An Illinois farmer warned on Wednesday that increased costs make its way down the food chain, impacting consumers.
“As our prices go up, our corn and beans get fed to livestock, which in turn becomes the meat you buy in the store and to a certain degree those increases all make their way down the food chain,” explains farmer Evan Hutline.
Hutline made the comments shortly after it was revealed inflation rose at the fastest pace in nearly four decades in December, as rapid price gains fueled consumer fears about the economy and sent President Biden’s approval rating tumbling.
The consumer price index rose 7% in December from a year ago, according to a new Labor Department report released Wednesday, marking the fastest increase since June 1982, when inflation hit 7.1%.
The CPI – which measures a bevy of goods ranging from gasoline and health care to groceries and rents – jumped 0.5% in the one-month period from November.
Economists expected the index to show that prices surged 7% in December from the year-ago period, and 0.4% from the previous month.
Price increases were widespread: Although energy prices fell 1.1% in December from the previous month, they’re still up 29.3% from last year. Gasoline, on average, costs 49.6% more than it did last year.
In December, food prices have also climbed 6.3% over the year and .5% from the month before. The price of meats, poultry, fish and eggs soared 12.5% compared to the year prior and fruits and vegetables increased by 5%. Dried beans, peas and lentils shot up 8.1% compared to the same time last year.
Hutline said on Wednesday that he expects rising inflation to stick around for at least another year.
“We’re strapping in and getting ready for a long haul,” he told Trimble.
Hutline made the comments responding to President Biden downplaying the numbers Wednesday.

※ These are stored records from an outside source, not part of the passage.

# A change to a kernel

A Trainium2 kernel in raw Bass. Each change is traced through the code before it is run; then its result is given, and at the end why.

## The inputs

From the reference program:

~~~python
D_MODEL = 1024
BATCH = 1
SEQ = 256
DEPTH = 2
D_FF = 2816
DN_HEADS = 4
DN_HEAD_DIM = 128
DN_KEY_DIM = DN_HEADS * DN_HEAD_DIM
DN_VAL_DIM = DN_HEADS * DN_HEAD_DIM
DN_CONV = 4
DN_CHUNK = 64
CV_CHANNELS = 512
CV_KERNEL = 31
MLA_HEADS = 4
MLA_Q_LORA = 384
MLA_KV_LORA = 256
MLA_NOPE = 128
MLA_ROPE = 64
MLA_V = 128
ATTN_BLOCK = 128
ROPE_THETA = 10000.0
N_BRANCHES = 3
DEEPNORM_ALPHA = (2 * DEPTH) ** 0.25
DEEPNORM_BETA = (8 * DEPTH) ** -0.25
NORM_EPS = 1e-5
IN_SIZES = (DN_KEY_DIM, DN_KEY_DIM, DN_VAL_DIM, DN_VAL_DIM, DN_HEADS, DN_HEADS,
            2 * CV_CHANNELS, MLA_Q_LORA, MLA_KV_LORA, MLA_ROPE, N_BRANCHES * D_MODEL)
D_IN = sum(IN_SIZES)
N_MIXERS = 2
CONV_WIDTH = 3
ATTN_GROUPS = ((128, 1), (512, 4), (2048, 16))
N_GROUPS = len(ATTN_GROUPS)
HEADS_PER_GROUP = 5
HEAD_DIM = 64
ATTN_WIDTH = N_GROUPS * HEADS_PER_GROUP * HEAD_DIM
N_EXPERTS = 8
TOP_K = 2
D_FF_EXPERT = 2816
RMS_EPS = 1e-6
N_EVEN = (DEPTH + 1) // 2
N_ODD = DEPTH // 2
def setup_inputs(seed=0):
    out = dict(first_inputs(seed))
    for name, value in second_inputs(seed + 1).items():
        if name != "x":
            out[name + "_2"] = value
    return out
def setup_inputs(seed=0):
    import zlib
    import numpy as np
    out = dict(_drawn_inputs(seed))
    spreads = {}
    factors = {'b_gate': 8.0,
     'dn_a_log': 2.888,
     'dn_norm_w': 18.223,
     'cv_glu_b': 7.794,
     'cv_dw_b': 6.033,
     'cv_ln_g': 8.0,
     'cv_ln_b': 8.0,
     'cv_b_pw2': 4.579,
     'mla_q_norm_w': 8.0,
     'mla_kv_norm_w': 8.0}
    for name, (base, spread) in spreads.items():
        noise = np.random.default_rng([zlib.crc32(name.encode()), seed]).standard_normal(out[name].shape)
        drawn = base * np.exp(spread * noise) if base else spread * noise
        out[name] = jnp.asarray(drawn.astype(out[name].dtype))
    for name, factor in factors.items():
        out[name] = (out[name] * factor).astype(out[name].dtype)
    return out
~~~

The president argued that there are already signs that the situation is improving.
“Today’s report – which shows a meaningful reduction in headline inflation over last month, with gas prices and food prices falling – demonstrates that we are making progress in slowing the rate of price increases,” Biden said in a statement. “At the same time, this report underscores that we still have more work to do, with price increases still too high and squeezing family budgets.”
Hutline said he hopes progress is being made, but he doubts relief will happen any time in the near future.

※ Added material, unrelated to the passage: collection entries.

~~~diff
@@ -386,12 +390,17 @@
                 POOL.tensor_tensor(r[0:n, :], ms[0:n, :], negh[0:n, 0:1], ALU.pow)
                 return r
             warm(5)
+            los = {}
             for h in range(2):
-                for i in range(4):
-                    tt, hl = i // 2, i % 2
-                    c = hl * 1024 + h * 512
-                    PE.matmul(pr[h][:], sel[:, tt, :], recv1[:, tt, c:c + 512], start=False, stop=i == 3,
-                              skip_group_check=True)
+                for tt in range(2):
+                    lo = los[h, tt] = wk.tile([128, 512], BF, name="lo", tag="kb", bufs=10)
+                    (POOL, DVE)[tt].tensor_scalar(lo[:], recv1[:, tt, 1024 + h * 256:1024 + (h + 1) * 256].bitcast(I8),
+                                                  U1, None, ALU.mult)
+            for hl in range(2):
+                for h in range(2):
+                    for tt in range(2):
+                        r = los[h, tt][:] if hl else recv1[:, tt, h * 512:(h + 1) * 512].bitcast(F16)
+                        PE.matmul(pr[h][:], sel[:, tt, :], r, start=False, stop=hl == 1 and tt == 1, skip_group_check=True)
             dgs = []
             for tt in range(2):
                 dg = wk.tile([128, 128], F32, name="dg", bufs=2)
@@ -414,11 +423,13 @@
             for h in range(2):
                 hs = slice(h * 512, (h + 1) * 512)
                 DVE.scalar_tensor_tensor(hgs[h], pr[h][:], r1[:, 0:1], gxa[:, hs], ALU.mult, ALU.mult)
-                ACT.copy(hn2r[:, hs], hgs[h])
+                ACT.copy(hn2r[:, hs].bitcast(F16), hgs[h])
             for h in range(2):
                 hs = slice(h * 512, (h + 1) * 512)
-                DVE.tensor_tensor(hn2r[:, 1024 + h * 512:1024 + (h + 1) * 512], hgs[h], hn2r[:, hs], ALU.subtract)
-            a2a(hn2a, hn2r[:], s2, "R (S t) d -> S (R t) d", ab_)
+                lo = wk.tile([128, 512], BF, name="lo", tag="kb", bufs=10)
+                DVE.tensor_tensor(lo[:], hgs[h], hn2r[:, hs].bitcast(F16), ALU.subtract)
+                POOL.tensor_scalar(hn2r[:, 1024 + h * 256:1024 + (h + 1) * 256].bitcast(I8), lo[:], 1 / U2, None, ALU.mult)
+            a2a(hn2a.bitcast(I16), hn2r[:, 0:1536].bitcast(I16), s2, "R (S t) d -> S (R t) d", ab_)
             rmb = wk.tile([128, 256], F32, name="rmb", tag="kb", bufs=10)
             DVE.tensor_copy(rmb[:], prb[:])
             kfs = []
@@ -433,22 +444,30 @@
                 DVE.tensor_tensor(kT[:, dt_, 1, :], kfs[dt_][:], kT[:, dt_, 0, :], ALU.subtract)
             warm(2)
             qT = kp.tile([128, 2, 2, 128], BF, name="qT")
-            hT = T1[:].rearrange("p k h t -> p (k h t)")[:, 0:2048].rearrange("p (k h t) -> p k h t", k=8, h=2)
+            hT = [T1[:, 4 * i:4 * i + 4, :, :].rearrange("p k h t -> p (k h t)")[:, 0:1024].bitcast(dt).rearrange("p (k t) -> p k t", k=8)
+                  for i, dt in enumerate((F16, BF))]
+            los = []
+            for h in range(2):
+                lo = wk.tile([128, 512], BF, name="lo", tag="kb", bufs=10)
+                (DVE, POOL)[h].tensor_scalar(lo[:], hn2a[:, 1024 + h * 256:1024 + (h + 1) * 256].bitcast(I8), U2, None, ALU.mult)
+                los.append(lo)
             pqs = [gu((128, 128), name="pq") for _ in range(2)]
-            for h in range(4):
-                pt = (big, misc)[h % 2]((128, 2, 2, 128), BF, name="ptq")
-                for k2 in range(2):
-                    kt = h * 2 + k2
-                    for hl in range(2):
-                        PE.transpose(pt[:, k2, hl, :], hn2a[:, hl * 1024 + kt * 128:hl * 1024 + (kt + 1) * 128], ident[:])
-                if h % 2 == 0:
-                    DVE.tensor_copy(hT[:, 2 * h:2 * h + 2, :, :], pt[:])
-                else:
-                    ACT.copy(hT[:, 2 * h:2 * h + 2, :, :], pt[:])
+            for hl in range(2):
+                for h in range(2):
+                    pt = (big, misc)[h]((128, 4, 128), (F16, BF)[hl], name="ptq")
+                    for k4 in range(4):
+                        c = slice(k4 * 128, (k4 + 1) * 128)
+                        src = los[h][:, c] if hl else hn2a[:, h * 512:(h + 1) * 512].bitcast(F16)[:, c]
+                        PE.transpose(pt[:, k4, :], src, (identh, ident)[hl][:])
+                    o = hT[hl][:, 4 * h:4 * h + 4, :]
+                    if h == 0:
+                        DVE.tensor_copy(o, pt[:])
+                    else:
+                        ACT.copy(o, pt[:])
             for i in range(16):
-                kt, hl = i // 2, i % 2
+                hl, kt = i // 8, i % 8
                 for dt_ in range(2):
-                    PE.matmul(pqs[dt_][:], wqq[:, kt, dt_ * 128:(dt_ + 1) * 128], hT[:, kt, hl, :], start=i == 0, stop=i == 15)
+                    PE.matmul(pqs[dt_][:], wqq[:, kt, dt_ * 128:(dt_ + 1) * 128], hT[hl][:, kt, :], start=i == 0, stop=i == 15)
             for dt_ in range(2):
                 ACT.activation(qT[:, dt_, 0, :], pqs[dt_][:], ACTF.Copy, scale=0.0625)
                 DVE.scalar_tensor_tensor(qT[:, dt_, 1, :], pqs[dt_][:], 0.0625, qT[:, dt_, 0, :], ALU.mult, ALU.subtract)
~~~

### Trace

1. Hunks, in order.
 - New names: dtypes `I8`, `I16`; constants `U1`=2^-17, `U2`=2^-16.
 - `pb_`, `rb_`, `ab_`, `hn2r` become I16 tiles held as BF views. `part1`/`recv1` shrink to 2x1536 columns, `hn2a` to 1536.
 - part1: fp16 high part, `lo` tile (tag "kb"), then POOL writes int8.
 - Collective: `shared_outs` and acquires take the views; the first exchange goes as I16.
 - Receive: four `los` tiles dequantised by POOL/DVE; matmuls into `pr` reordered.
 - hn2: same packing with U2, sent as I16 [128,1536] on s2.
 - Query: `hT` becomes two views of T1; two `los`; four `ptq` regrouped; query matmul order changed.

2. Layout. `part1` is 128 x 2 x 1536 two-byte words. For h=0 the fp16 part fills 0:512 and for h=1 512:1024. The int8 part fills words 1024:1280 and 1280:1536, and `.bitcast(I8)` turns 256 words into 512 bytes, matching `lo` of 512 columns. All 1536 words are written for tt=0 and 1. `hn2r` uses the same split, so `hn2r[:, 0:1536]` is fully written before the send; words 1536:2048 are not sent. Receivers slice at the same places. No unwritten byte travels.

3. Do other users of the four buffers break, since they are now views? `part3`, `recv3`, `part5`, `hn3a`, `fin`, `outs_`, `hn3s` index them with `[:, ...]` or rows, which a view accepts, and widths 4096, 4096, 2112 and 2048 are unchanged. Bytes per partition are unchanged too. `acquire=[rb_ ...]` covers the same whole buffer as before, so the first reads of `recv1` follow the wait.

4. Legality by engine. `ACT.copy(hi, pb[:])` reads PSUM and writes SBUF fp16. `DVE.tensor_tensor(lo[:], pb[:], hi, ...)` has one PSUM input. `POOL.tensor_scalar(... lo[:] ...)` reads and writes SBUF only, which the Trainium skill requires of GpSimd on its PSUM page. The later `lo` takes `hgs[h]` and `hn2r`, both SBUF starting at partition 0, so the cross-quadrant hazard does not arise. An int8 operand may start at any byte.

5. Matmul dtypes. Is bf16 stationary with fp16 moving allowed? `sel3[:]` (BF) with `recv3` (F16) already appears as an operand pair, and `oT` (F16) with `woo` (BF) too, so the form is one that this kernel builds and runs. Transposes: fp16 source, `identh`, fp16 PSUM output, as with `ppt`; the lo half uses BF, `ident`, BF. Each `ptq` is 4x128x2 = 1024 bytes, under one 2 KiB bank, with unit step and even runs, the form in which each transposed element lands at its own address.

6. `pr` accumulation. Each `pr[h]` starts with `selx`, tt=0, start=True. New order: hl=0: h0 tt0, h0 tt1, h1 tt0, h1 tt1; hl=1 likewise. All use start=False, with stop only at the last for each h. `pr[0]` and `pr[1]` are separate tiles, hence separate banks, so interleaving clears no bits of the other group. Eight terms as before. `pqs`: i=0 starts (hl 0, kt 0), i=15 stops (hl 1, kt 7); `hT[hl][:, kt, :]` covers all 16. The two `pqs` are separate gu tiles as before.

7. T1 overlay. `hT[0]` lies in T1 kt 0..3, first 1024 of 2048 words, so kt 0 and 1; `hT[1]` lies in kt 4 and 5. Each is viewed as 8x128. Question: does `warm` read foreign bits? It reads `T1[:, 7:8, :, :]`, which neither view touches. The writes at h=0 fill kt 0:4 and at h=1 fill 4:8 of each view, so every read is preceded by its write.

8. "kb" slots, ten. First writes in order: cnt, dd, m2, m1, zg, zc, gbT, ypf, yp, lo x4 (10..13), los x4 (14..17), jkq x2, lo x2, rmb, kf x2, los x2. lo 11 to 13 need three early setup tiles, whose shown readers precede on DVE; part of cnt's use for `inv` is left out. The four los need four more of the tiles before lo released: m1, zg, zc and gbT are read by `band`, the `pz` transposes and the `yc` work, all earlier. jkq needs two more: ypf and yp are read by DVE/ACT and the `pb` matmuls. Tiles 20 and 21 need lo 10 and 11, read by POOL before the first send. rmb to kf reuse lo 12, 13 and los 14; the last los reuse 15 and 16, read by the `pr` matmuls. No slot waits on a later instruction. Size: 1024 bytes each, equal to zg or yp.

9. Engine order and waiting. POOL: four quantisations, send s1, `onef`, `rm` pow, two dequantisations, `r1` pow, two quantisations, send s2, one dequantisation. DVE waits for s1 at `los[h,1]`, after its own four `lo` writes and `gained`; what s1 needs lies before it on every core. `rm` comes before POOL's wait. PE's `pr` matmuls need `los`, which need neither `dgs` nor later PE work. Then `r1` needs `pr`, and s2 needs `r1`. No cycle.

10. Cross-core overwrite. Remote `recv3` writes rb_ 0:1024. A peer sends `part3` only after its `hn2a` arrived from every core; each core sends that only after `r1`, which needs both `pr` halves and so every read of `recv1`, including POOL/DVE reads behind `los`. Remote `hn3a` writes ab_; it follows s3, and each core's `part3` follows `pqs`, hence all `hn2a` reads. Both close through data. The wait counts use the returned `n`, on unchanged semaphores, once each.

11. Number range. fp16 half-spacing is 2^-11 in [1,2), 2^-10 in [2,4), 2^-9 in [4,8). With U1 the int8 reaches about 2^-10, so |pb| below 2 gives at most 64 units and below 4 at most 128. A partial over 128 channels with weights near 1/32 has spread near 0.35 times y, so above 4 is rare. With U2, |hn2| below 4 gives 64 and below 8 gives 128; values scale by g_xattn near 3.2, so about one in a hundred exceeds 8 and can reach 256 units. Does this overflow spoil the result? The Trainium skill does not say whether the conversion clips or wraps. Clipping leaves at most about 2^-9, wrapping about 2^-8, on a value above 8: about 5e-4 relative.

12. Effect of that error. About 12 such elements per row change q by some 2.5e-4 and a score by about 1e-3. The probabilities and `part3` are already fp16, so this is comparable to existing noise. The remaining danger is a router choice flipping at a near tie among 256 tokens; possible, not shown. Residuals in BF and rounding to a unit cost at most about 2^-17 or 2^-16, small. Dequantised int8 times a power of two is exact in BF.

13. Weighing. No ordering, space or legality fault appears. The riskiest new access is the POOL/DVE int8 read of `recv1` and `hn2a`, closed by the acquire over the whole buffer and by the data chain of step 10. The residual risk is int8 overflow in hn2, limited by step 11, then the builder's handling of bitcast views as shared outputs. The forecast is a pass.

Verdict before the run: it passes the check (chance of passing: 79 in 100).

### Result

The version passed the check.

Last month Damian Mason, a farm owner and agricultural economist, warned that additional coronavirus shutdowns and regulation would hurt the industry.

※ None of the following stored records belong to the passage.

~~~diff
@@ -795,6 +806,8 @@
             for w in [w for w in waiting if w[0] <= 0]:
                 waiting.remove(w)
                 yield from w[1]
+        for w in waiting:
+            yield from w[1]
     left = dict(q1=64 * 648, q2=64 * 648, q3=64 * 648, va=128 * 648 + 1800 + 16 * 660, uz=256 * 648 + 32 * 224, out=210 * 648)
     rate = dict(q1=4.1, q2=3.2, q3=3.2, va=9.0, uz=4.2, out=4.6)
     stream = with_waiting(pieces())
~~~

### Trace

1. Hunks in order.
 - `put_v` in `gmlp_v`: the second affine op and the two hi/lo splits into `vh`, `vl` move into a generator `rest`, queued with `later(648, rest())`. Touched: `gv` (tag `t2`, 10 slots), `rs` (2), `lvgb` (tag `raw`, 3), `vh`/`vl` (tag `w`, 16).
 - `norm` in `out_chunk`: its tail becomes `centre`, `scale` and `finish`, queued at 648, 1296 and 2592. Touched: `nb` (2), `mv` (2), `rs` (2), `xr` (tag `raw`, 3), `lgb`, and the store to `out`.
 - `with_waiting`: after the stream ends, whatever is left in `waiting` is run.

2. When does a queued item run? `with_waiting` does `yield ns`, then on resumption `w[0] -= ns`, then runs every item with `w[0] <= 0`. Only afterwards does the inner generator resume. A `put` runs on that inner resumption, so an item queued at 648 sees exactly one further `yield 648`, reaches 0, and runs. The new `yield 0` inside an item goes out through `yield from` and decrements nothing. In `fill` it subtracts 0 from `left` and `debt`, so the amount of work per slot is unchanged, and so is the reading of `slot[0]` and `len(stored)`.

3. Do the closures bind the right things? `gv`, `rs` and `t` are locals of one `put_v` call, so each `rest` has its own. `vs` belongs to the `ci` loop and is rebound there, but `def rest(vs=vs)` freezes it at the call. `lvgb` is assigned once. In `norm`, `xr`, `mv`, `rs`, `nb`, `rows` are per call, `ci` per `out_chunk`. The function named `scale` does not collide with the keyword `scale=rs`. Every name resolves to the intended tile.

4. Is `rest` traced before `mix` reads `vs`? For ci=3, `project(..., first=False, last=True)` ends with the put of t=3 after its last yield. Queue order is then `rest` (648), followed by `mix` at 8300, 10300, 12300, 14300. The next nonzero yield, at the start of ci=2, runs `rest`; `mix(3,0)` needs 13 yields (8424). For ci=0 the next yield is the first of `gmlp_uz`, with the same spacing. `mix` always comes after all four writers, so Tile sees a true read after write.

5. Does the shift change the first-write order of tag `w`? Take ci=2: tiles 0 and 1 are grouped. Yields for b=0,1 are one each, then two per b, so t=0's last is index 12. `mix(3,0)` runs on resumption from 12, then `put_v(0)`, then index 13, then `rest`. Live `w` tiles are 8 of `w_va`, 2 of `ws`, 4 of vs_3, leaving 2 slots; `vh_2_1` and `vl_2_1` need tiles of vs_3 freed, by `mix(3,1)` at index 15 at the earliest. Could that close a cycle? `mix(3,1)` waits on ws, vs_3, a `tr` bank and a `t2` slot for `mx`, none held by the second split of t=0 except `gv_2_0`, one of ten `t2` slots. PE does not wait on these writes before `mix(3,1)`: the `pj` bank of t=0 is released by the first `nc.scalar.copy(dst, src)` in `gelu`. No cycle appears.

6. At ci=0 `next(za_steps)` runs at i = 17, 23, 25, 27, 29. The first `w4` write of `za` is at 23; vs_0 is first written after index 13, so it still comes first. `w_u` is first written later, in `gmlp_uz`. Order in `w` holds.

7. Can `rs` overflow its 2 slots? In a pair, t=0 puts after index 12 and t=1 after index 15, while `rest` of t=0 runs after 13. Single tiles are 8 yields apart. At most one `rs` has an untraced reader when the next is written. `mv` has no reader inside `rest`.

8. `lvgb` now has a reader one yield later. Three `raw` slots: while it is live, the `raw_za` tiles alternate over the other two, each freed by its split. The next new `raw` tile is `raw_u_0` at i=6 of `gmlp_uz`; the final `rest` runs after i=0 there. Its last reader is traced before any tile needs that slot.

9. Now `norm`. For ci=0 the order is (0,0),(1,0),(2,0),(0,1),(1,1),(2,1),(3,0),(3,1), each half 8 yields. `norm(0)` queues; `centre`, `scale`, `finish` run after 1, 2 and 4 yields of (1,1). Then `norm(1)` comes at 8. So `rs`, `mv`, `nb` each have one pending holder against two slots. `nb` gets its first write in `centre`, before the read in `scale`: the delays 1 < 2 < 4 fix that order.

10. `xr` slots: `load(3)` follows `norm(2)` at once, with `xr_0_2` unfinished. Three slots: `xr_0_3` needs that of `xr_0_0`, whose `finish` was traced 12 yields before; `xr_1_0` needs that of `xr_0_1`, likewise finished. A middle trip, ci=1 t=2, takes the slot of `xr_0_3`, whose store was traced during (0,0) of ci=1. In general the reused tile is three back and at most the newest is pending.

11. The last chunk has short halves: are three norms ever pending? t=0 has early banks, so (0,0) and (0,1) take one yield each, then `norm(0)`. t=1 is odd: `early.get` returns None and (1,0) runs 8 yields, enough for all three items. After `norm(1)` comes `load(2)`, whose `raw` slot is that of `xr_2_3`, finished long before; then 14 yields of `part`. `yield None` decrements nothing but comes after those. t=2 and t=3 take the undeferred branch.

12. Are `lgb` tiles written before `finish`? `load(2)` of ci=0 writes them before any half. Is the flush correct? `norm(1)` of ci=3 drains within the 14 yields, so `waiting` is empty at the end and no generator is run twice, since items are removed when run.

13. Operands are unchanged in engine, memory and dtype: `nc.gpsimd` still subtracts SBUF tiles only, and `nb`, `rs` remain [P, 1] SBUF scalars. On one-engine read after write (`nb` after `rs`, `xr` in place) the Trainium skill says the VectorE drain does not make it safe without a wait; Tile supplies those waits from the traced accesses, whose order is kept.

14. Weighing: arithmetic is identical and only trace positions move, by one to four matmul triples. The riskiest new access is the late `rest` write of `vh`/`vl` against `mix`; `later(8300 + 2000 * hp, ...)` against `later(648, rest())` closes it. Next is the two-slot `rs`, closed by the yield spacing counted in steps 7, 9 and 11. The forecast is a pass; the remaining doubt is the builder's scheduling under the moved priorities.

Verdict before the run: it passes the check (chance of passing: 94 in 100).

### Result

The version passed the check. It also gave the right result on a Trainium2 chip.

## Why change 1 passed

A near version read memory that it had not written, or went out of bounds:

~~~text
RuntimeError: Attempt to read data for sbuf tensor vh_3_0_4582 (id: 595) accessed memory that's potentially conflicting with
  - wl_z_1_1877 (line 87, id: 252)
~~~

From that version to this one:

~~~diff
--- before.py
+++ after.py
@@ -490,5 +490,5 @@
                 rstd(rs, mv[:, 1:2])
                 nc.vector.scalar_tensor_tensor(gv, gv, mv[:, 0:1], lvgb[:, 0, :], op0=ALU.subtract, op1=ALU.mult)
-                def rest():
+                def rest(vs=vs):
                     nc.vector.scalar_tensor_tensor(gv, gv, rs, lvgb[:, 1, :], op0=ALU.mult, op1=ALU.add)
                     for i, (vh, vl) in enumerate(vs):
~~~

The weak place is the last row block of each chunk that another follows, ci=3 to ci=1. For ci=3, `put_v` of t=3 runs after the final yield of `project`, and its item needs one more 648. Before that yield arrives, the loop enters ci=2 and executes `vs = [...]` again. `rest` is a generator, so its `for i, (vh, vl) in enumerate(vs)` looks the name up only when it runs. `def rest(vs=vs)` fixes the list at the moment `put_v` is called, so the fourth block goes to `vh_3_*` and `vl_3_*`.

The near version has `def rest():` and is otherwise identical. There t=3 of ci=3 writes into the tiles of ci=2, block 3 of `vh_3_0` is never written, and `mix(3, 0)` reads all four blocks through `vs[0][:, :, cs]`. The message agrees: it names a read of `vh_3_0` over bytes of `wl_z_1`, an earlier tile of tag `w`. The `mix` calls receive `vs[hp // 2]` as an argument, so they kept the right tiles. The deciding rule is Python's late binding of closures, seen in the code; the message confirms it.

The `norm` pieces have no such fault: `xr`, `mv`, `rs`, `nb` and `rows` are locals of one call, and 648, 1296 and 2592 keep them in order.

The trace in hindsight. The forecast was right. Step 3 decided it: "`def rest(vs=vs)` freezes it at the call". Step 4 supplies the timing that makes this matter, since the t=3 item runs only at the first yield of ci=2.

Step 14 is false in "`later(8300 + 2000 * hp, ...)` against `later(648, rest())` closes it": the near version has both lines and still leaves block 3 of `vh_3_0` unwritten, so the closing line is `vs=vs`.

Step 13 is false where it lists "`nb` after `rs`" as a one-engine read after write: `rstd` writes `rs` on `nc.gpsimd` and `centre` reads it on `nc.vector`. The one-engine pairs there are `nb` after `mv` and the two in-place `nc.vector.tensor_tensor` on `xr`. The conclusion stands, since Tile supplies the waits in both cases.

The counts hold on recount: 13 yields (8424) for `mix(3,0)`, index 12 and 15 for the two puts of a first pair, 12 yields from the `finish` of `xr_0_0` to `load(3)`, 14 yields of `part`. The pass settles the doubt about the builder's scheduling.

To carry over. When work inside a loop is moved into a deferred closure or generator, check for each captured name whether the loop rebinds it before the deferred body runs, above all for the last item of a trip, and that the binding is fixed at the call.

House Democrats have generally offered cautious optimism about rising inflation, arguing that it would eventually be tempered.
While the future for inflation remains unclear, it will likely play a prominent role in Republican attacks in the coming months.
Democrats’ Build Back Better package, which Sen. Joe Manchin, D-W.Va., virtually killed in the Senate, was expected to prevent short-term inflation, according to Moody’s Analytics.
Rising costs for fertilizer and equipment as well as labor and supply shortages in addition to extreme weather events are all major obstacles threatening farmers across the country.